Guruku Adalah Obat Hatiku
Oleh: M. Abd. Rahim
***
Malam itu langit memberikan kesaksian, bulan telah bersinar terang. Namun tiba-tiba berubah menjadi hitam, suara guntur bersahutan dan hujan mulai turun. Bunga-bunga mulai layu, selayu hati Radit. Bunga yang bermekaran indah di taman kini terjatuh ke bumi, terbawa angin satu demi satu terlepas dari keindahannya. Hati Dea mulai kecamuk, mulai luntur rasa cintanya kepada radit. Satu harapan, mulai terkikis oleh keadaan. Semua harus menerima demi kebaikan bersama.
"Umi, umi, harus kuat Umi,"Ucap Dea, matanya menggenang samudra kepedihan. Hatinya sesak, apalagi menyaksikan Uminya tidak sadarkan diri.
"Dea, maafin kami. Karena penjelasan Ibuku semua berubah menjadi seperti ini." Kataku sambil mendekati Uminya dan menenangkan Dea.
Dea menatapku, hatiku masih luntur. "Andaikan saja hubungan ini masih lanjut, Aku akan bahagia bersamanya. Dea, kaulah yang menumbuhkan cinta dalam sukma ini, dan tumbuh begitu indah.

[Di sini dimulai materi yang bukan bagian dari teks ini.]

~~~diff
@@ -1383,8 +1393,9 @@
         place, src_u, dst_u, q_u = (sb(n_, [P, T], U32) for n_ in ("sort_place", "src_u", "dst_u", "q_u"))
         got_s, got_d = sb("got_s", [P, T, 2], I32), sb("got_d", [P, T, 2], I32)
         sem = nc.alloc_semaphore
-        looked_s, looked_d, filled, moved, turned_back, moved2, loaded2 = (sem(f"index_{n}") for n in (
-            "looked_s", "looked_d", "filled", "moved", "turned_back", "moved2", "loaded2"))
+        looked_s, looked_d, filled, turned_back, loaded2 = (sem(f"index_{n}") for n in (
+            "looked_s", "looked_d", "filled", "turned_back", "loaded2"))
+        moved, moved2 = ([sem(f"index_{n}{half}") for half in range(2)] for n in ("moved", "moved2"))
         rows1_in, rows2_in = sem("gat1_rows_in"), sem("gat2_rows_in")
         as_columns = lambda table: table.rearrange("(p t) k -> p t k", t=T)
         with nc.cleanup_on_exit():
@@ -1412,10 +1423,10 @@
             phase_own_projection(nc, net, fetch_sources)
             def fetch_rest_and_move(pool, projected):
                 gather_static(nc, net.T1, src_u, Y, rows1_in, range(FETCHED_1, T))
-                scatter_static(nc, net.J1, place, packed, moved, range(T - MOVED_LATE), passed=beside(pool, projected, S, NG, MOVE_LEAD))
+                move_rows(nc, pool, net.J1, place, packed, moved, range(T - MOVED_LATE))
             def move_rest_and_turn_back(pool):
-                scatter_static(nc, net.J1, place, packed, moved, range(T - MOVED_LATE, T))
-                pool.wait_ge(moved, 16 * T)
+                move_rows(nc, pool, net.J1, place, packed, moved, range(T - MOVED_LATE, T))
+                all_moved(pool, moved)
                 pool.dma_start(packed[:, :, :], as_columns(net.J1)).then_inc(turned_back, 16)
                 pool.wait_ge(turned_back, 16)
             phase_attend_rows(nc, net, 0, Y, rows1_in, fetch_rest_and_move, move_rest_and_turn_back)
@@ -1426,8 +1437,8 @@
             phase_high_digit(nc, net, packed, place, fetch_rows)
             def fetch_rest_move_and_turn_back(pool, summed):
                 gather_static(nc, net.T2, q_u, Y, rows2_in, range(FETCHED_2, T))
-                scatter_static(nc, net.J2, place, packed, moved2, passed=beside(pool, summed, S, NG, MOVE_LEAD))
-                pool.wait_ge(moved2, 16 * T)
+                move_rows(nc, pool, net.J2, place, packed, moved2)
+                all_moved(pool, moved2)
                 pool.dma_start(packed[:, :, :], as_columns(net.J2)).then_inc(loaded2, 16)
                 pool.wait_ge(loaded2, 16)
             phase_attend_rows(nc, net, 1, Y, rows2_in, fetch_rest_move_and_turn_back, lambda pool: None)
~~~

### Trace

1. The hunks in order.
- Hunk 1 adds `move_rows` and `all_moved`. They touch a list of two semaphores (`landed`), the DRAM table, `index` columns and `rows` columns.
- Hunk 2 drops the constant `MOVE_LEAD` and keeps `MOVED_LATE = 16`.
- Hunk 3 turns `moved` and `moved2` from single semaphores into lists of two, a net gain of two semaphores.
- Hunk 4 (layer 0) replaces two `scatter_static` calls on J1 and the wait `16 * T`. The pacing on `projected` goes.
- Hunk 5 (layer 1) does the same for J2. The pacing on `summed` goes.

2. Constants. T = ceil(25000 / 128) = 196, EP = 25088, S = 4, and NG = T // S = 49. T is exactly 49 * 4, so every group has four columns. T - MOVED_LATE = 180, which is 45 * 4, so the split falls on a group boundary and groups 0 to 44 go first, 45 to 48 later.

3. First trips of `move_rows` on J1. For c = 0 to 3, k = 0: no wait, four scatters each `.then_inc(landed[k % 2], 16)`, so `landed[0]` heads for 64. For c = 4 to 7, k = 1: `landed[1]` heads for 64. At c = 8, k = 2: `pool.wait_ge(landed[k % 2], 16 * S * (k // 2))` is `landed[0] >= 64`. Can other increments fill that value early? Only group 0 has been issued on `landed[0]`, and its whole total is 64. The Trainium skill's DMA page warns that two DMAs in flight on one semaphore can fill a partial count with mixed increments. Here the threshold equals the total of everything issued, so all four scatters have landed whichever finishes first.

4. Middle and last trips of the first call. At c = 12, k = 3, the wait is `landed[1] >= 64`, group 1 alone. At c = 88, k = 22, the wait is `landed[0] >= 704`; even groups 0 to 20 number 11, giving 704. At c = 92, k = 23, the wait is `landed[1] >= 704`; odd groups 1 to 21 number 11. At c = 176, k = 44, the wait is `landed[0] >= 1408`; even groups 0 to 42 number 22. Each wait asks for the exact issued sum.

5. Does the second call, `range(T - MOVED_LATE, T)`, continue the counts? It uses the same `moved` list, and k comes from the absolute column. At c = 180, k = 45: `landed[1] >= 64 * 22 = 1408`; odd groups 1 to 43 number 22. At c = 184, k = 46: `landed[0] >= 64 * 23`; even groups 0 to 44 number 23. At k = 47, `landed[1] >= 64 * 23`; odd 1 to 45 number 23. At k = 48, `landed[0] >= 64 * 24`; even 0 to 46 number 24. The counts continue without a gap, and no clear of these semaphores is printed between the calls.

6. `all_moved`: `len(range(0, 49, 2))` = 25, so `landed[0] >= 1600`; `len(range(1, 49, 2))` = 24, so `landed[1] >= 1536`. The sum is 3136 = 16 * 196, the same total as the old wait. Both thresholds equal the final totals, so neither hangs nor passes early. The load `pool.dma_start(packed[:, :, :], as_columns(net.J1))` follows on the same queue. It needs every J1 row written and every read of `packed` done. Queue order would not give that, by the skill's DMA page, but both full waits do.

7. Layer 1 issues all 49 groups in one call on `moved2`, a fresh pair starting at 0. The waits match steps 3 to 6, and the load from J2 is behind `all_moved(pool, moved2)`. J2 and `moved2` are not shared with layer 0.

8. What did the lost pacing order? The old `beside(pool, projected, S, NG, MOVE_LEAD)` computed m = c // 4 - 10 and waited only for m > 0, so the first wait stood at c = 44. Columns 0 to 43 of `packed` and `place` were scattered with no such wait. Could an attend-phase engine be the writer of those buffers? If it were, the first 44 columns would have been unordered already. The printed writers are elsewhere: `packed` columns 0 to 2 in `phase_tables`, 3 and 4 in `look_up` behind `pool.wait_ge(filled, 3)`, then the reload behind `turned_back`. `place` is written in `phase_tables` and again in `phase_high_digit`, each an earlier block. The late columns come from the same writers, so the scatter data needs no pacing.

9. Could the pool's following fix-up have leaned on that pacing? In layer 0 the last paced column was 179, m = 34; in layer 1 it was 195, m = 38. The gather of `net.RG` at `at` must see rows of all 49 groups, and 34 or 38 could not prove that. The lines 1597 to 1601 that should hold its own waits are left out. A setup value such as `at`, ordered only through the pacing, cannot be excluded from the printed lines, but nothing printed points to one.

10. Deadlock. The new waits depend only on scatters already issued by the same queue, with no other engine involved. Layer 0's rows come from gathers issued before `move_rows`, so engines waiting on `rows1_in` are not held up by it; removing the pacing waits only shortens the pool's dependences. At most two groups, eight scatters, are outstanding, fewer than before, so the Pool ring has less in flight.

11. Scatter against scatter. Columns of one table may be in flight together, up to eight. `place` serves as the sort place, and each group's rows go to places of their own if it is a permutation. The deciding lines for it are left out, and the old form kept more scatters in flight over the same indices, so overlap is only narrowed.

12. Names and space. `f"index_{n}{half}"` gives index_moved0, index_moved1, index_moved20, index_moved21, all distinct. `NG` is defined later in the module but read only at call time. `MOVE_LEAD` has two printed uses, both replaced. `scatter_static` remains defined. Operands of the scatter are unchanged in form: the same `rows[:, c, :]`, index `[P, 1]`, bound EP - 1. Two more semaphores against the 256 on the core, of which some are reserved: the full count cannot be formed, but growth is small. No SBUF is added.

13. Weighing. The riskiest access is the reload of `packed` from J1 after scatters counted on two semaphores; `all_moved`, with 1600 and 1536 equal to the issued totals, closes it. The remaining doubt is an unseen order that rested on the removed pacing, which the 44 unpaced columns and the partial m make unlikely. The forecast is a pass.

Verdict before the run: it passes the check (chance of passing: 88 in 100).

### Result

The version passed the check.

Tapi tak mungkin, kau adalah saudaraku sendiri!"
Setelah beberapa menit Pak Haji menemani istrinya yang berbaring di ruang tamu. "Dea.., Radit..,!" Ibu Dea memanggilku dan juga Dea.
"Umi sudah siuman, ya ada apa Mi!" Tanya Dea. Aku diam menghampirinya.
"Kalian kini bersaudara, hapus perasaan kalian. Tidak ada lagi cinta diantara kalian!"